“……”
“在青野和虹川比赛的时候,是谁在两队敬礼的时候幻想自己也在球场上,然后和花笼泉水握手?是谁专门给花笼泉水做了应援横幅?是谁在我给御之(虹川一年级投手)加油的时候,拼命给花笼泉水加油?”
“……”
“刚才也是,在花笼泉水上场的广播响起之后,一直盯着对方。真弓,你不和花笼泉水说点什么吗?”
“不了。”
“这样啊,看了那么久,还以为你想和他说话。”
“…………不想,不用,不会,大概以后都不会说话。”罪魁祸在说什么啊,他和花笼君不可能成为朋友是因为谁?雷雷,就是因为你啊!他尊敬让投手自内心喜欢的捕手,也厌恶让他的投手自内心喜欢的捕手,即使是有这个苗头也不可原谅哦。
“你这是一定要做坏事了~”上野不知为何做出这个结论。
“……”和泉没有打暗号回答。
“你知道我的底线,不要过那个,随便你用什么方式引导队伍走向胜利都可以。”
“嗯,不违背比赛规则,不侮辱对手,不故意伤人,我记得很清楚。”
“啧,你真的不和花笼泉水说点什么?我们可以聊这么久,还是托了花笼泉水的福。”打者没有摆好打击姿势,投手当然不可能开始投球,“这是想和你说话的暗示吧,至少是看出我们想聊天的意图,成全了我们。”
“不,花笼君只是单纯的想多打哈欠。”
“啧,随你吧,投球暗号给我。”
“好的。”和泉打暗号的手很稳,没有再夸赞自家王牌投手也没有其他废话,直接下达指令,“内角高球,二缝线直球,靠近好球带边缘看起来像是坏球的好球。”
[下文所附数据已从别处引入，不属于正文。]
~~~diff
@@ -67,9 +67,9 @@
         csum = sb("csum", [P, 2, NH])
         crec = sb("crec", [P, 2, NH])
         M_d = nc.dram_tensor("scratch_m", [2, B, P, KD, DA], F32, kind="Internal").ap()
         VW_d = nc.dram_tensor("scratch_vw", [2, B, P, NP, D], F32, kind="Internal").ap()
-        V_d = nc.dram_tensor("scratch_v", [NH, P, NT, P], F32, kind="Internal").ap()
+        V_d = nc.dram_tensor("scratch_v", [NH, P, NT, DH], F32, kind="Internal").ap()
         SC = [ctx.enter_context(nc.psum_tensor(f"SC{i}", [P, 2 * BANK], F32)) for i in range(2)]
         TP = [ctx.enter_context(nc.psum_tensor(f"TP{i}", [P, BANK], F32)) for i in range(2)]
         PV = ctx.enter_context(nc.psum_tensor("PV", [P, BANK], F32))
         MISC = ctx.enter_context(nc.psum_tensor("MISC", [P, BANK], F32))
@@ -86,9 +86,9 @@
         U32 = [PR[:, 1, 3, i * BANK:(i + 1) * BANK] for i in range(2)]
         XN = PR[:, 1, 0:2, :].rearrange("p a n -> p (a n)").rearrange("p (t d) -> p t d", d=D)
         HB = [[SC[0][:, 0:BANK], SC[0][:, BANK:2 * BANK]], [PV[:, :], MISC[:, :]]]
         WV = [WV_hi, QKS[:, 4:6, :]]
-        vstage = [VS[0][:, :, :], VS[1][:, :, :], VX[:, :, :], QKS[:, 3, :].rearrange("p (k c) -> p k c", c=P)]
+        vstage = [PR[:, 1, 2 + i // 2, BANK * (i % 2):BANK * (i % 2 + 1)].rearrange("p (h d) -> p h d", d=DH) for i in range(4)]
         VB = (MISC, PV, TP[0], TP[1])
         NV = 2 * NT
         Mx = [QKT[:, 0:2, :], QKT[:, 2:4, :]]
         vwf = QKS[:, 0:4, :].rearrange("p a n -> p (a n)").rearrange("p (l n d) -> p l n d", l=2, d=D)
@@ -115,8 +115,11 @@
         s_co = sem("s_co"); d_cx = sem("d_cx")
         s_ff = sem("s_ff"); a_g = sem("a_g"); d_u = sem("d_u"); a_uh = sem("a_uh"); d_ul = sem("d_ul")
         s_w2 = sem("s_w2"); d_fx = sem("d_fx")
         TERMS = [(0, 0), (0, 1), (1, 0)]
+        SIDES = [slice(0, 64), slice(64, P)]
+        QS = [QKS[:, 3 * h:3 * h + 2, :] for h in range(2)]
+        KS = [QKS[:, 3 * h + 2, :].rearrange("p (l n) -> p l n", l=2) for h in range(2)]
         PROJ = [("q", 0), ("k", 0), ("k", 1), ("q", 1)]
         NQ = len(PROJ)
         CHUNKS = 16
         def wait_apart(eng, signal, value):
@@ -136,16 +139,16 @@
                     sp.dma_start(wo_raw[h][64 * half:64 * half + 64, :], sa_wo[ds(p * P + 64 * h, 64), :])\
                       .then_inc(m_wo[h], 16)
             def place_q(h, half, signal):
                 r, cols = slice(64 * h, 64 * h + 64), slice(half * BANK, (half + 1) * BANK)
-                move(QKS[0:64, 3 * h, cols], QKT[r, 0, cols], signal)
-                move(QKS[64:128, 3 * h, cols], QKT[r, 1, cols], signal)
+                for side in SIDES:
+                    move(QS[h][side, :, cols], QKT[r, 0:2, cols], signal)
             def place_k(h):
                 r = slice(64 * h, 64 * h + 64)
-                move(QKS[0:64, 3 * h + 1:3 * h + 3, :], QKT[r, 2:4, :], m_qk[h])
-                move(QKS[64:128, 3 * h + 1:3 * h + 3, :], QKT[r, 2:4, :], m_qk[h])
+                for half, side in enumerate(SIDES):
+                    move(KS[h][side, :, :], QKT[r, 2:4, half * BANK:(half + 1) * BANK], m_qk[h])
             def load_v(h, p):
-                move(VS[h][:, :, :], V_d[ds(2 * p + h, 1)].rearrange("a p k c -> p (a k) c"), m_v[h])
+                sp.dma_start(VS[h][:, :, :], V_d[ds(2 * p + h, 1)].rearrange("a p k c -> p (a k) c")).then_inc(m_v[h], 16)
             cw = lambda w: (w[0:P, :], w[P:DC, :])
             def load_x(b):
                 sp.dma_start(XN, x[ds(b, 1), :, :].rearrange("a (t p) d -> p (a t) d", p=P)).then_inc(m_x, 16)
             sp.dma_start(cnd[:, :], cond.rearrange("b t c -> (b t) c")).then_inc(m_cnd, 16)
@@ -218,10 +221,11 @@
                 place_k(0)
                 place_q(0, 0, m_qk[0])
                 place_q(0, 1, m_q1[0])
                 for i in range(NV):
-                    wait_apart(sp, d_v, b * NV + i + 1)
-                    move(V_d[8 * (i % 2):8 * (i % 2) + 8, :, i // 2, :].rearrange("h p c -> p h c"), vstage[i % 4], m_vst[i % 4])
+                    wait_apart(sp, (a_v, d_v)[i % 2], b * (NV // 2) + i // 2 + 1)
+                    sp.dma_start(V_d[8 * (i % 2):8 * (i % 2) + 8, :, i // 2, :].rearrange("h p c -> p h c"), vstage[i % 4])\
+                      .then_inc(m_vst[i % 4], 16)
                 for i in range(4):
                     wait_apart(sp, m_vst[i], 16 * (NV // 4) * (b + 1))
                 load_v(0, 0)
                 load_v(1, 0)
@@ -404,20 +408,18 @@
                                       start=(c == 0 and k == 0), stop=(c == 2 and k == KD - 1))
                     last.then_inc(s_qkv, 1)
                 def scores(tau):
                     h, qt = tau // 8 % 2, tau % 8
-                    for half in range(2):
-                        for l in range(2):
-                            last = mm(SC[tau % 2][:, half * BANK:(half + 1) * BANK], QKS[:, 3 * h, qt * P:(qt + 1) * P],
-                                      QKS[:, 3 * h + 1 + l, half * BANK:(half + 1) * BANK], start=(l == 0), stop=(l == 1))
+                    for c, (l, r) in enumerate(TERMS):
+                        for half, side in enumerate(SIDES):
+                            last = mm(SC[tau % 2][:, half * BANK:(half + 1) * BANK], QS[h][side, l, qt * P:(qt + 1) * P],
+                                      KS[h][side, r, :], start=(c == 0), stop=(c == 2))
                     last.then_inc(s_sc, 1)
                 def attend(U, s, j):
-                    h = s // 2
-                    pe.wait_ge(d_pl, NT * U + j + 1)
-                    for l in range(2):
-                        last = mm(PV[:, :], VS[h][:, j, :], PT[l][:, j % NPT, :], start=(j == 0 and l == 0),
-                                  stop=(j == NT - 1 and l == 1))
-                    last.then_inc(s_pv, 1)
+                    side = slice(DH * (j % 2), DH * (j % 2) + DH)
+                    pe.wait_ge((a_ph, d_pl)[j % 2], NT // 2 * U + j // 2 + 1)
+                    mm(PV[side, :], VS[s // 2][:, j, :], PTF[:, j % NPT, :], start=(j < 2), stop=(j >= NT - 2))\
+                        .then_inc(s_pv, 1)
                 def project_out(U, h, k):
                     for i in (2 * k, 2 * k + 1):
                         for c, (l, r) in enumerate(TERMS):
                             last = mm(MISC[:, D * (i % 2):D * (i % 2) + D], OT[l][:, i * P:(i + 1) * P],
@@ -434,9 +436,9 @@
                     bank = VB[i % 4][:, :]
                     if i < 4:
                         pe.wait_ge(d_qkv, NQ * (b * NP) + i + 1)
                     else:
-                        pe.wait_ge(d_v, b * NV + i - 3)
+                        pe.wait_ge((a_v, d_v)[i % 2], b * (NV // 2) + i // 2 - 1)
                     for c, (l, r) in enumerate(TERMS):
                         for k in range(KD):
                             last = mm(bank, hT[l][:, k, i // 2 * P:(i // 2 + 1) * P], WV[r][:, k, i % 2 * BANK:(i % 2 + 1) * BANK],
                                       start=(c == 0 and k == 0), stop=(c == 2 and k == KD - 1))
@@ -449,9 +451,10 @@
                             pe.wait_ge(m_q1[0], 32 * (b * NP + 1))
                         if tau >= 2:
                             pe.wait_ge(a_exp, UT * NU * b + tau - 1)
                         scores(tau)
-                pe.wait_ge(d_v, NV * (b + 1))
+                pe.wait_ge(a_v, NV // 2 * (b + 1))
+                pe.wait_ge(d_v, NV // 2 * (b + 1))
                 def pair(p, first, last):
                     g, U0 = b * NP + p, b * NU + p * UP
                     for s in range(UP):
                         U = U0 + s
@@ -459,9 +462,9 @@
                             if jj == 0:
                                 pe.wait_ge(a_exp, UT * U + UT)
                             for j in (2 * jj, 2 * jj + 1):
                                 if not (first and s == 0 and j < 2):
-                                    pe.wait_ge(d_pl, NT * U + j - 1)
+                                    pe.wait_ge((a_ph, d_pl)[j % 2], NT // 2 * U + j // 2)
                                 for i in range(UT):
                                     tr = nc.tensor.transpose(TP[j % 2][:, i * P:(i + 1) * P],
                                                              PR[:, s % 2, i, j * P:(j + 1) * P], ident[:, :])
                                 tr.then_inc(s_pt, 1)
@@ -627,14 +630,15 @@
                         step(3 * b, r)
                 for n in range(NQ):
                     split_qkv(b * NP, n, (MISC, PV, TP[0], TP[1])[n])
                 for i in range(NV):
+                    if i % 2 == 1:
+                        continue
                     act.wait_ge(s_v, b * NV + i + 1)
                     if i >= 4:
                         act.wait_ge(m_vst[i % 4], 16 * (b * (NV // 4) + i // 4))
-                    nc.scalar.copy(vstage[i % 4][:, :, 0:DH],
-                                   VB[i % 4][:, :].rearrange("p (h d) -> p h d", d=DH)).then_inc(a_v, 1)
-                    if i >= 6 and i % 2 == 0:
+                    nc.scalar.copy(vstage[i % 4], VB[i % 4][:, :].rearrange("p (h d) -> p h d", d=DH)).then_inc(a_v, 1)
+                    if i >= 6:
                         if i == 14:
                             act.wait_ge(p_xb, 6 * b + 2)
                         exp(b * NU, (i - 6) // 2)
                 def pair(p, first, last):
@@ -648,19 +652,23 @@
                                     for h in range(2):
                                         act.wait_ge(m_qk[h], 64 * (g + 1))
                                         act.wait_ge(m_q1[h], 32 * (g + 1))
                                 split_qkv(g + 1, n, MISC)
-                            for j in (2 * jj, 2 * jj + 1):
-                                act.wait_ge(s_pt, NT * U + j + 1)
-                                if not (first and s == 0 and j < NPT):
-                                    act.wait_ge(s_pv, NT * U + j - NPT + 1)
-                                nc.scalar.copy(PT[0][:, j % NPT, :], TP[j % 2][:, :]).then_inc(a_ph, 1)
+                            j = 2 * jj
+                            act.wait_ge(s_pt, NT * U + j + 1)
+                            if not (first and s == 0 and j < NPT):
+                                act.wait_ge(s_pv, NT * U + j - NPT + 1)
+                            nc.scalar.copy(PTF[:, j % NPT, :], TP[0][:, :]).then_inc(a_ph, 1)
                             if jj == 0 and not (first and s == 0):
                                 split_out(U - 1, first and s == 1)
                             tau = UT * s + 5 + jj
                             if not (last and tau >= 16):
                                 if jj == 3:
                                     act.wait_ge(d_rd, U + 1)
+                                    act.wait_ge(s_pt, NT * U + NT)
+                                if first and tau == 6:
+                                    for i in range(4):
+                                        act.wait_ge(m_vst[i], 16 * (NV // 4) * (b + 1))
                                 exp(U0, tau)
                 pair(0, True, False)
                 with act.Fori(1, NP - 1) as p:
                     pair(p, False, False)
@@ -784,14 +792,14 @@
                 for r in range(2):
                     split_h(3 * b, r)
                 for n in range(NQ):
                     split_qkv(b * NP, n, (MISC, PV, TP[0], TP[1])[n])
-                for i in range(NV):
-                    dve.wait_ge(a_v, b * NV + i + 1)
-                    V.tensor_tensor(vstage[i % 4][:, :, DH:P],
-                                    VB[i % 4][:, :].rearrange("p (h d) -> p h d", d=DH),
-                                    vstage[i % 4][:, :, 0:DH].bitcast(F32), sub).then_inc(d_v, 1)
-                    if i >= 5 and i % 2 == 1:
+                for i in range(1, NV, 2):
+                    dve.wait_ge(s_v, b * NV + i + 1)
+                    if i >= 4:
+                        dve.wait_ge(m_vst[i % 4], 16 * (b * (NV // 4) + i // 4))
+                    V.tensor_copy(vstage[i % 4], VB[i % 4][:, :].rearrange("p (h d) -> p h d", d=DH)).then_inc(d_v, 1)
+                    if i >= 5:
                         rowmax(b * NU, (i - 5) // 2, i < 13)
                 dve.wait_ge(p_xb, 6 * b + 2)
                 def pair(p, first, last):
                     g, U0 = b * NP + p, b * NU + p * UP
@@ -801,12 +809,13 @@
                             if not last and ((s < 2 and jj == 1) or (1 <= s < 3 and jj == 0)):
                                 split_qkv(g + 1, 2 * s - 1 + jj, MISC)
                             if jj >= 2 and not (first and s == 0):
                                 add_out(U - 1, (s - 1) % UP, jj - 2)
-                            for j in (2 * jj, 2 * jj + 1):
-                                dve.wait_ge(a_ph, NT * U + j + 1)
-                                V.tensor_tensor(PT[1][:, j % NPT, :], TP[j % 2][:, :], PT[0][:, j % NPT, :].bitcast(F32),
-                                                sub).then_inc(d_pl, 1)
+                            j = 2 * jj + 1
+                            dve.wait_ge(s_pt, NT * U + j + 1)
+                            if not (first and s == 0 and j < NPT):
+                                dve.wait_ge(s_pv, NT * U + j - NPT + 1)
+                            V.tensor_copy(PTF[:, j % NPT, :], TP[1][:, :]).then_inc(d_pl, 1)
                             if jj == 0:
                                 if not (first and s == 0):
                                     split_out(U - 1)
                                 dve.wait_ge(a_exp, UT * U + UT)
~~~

上野先“嘁”了一声,然后点头,真弓又要用小伎俩啊,满足他吧,这种精准又强大的投球可是非常消耗精力的,也就他这种等级的投手才能信手拈来~
打击区。
花笼被主裁判提醒后终于停下打哈欠的动作,右手在下,左手在上双手握棒往后举起,膝盖下弯,摆好等球姿势。他的姿势非常标准,是可以放进教科书做示范的水准。
和泉眼角余光看着这样的花笼,虽然对于捕手来说身材矮小是足以称得上致命的弱点,但对于打者来说在不影响打击的前提下,身材矮小说不定是一项优点,至少在他眼里看来是这样。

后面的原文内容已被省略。